Reporter: Wahyu Satriani | Editor: Barratut Taqiyyah Rafie
JAKARTA. Sejumlah surat utang mengantri masuk pasar modal. Setidaknya, ada empat surat utang senilai Rp 3,46 triliun yang siap dicatatkan di Bursa Efek Indonesia (BEI).
Pertama, obligasi berkelanjutan I Maybank Finance tahap III senilai Rp 1,1 triliun. Ada dua seri. Seri A senilai Rp 800 miliar dengan tingkat bunga 8,3% per tahun dan tenor tiga tahun. Sedangkan seri B senilai Rp 200 miliar dengan kupon 8,8% per tahun dengan tenor lima tahun.
Kedua, PT Bank Pembangunan Daerah Sulawesi Selatan dan Sulawesi Barat juga menerbitkan obligasi berkelanjutan I tahap II senilai Rp 450 miliar. Obligasi bertenor lima tahun ini membagikan kupon 9% per tahun.
Ketiga, obligasi berkelanjutan II Bank CIMB Niaga tahap I senilai Rp 1 triliun yang diterbitkan dalam tiga seri. Seri A diterbitkan sejumlah Rp 432 miliiar dan membagikan kupon 7,25% per tahun. Seri ini memiliki tenor satu tahun. Seri B senilai Rp 368 miliar membagikan kupon 8% per tahun dan memiliki tenor tiga tahun.
Lalu ada seri C dengan nilai Rp 165 miliar dengan kupon 8,25% per tahun bertenor lima tahun.
Untuk sisa pokok obligasi yang ditawarkan sebanyak-banyaknya Rp 35 miliar akan dijamin dengan kesanggupan terbaik (best effort). Ketiga obligasi anyar tersebut rencananya akan dicatatkan di BEI pada 4 November 2016 mendatang.
Keempat, ada efek beragun aset berbentuk surat partisipasi (EBA SP) PT Sarana Multigriya Financial (SMF)-Bank Tabungan Negara (BTN) senilai Rp 913 miliar yang ikut meramaikan pasar modal. Instrumen ini diterbitkan dalam dua seri. Seri A senilai Rp 400 miliar memberi kupon 8,15% per tahun. Seri B senilai Rp 513 miliar mematok kupon 8,75% per tahun.
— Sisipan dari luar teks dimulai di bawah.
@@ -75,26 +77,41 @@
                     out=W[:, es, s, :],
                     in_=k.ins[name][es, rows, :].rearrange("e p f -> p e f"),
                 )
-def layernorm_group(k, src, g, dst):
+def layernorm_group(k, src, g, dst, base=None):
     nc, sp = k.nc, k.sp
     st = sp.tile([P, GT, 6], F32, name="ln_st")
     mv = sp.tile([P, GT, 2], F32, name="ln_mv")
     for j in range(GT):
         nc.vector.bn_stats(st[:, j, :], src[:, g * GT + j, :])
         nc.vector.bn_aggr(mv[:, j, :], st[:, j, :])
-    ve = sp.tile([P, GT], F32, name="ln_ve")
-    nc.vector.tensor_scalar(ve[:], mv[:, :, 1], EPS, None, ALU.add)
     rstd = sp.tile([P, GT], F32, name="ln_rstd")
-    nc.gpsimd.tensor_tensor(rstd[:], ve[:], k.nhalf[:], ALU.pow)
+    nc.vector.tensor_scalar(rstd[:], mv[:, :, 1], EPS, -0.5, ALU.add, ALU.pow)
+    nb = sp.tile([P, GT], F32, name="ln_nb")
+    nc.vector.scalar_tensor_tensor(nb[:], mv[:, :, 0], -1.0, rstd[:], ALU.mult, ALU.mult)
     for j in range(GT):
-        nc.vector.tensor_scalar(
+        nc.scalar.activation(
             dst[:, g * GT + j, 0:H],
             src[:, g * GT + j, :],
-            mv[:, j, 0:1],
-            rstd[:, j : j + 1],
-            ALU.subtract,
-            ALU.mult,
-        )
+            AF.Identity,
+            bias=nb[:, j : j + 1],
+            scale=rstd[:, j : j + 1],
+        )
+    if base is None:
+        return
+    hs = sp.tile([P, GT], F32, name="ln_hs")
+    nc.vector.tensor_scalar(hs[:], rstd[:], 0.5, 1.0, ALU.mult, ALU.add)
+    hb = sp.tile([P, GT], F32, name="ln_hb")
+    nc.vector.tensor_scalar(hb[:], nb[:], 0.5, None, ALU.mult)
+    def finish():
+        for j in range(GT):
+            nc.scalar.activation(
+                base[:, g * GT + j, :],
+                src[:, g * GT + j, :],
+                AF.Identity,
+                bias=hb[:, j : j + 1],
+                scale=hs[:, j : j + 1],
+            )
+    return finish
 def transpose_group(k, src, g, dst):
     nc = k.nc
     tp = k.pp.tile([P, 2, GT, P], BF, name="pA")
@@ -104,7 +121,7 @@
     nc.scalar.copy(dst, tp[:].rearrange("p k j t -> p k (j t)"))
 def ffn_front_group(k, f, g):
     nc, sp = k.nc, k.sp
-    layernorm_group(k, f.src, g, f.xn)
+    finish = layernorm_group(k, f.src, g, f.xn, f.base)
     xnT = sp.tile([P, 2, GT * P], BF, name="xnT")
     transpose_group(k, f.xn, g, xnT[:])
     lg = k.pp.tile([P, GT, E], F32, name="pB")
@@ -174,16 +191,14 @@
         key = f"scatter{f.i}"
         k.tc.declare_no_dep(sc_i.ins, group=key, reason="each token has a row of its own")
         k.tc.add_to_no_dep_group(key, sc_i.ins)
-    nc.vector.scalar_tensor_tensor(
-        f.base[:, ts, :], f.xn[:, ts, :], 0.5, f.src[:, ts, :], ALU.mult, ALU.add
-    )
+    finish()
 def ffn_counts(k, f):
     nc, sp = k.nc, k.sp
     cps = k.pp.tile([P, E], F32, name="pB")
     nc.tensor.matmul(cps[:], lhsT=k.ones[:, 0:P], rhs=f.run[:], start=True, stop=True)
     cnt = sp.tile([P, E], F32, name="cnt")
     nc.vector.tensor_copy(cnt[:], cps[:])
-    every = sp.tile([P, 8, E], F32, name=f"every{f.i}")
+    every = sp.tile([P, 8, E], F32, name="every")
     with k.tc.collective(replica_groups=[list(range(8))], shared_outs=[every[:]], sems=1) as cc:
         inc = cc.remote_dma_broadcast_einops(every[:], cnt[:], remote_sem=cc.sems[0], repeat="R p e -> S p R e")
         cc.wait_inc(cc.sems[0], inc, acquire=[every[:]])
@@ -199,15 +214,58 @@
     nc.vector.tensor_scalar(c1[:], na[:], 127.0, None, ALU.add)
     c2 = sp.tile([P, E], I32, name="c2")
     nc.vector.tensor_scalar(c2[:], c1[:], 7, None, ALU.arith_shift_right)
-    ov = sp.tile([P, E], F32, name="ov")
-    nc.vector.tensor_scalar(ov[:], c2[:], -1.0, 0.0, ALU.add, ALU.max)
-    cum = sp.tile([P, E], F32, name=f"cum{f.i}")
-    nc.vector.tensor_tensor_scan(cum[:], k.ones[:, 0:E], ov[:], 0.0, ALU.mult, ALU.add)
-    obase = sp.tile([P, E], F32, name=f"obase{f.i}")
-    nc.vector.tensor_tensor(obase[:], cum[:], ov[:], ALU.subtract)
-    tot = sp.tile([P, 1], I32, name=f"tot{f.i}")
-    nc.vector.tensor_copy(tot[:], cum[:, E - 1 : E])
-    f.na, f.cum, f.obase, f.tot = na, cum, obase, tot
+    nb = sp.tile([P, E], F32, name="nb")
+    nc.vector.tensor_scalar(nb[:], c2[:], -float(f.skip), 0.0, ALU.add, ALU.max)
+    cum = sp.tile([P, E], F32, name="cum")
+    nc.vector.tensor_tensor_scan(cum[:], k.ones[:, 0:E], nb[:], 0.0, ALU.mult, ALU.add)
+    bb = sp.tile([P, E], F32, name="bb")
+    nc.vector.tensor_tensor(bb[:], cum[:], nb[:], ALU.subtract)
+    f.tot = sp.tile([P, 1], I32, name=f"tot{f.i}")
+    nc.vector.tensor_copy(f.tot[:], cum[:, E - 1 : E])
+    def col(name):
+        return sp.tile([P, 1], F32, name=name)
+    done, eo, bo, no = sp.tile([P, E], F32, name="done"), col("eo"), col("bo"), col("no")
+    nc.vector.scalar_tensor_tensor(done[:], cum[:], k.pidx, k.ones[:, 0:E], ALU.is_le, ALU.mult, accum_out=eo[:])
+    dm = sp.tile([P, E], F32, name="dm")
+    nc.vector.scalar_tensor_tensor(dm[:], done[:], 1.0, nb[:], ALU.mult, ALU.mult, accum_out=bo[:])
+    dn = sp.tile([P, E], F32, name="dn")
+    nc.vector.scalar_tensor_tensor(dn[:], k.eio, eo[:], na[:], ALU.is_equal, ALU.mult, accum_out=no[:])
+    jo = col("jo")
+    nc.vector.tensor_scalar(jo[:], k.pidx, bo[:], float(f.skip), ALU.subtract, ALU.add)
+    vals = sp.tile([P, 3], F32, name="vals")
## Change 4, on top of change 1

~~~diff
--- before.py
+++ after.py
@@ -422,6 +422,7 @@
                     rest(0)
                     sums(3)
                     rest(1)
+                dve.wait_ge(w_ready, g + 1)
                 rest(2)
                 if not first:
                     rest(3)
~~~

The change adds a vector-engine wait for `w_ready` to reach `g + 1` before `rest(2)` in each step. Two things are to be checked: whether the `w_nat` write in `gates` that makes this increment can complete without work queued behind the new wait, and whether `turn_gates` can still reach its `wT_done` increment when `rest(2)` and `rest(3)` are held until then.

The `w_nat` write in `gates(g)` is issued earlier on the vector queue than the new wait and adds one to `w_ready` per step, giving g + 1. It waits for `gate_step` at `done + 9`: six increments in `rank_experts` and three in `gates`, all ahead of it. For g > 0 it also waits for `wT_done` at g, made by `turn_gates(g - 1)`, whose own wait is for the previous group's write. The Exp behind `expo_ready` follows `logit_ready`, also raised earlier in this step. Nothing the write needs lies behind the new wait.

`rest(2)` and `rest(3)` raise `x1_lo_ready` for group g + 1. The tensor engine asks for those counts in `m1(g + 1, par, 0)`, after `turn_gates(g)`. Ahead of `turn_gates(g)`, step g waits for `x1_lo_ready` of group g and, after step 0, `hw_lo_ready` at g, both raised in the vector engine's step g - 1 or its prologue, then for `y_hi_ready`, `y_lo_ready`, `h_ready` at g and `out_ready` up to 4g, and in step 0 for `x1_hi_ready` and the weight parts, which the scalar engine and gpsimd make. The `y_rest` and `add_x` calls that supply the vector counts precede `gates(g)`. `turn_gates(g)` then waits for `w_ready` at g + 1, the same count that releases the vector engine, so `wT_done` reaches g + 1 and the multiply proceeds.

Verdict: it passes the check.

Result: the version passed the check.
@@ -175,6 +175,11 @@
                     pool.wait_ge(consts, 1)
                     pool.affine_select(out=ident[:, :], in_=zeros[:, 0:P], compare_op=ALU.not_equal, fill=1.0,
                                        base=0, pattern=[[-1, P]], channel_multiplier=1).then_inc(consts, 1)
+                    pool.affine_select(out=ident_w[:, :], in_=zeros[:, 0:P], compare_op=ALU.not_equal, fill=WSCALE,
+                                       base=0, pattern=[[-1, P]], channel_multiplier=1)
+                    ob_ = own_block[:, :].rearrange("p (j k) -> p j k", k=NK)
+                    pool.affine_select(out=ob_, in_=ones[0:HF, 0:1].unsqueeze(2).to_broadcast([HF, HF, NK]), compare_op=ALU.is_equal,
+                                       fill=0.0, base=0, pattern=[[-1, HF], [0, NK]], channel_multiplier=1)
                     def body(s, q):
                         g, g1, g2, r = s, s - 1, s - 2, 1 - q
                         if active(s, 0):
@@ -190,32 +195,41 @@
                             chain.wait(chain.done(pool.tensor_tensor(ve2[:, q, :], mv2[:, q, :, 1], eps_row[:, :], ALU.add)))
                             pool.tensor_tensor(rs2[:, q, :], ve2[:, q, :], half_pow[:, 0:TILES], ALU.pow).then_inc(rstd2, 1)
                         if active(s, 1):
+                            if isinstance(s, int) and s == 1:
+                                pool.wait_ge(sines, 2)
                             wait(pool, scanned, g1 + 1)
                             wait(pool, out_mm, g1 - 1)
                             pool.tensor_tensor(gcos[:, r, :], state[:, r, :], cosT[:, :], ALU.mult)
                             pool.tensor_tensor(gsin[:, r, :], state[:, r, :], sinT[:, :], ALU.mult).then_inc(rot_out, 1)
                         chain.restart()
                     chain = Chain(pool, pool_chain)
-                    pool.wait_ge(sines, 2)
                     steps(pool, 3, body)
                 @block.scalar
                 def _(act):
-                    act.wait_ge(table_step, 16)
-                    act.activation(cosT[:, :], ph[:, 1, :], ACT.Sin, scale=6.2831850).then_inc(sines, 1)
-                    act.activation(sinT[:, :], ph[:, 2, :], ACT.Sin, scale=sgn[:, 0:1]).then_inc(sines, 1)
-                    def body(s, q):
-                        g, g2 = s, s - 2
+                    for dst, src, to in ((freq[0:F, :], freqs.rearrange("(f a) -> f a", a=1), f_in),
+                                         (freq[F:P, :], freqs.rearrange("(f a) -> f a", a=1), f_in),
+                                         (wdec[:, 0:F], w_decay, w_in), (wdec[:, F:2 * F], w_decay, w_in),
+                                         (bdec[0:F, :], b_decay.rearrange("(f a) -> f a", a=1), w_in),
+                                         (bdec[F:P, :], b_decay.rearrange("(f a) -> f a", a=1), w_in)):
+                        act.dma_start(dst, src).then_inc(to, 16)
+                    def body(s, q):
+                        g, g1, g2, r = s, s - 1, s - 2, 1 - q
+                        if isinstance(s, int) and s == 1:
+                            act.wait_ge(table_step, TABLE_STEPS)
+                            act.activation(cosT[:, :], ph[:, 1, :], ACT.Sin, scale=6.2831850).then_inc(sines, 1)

Head of Fixed Income Indomitra Securities Maximilianus Nico Demus mengatakan instrumen tersebut menarik karena menawarkan kupon tinggi. Contohnya, obligasi Maybank Finance memberikan kupon tinggi sebagai kompensasi dari naiknya risiko bisnis multifinance di tengah perlambatan daya beli.
Obligasi Bank Sulselbar juga bisa dilirik karena kuponnya menarik. "Selain itu, bank ini memiliki posisi sebagai bank daerah dengan pertumbuhan yang baik," ujar Nico.
Sementara EBA SP diprediksi kurang menarik karena tidak diikuti dengan sosialisasi yang baik. Hal tersebut masih menjadi kendala penerbitan EBA SP hingga saat ini.
Nico memperkirakan emiten akan menahan penerbitan obligasi di kuartal IV. Alasannya, ada potensi yield obligasi pemerintah yang menjadi acuan obligasi korporasi naik. Akibatnya, cost of fund penerbitan obligasi akan meningkat.
"Namun hanya jangka pendek, karena bila melihat fundamental Indonesia yang baik, investasi obligasi masih memiliki daya tarik," ujar dia.
Head of Fixed Income Mandiri Sekuritas Handy Yunianto mengatakan penerbitan obligasi korporasi tahun depan bisa menembus angka di atas Rp 90 triliun. Pemicunya adalah penurunan yield SUN serta banyak obligasi yang akan jatuh tempo.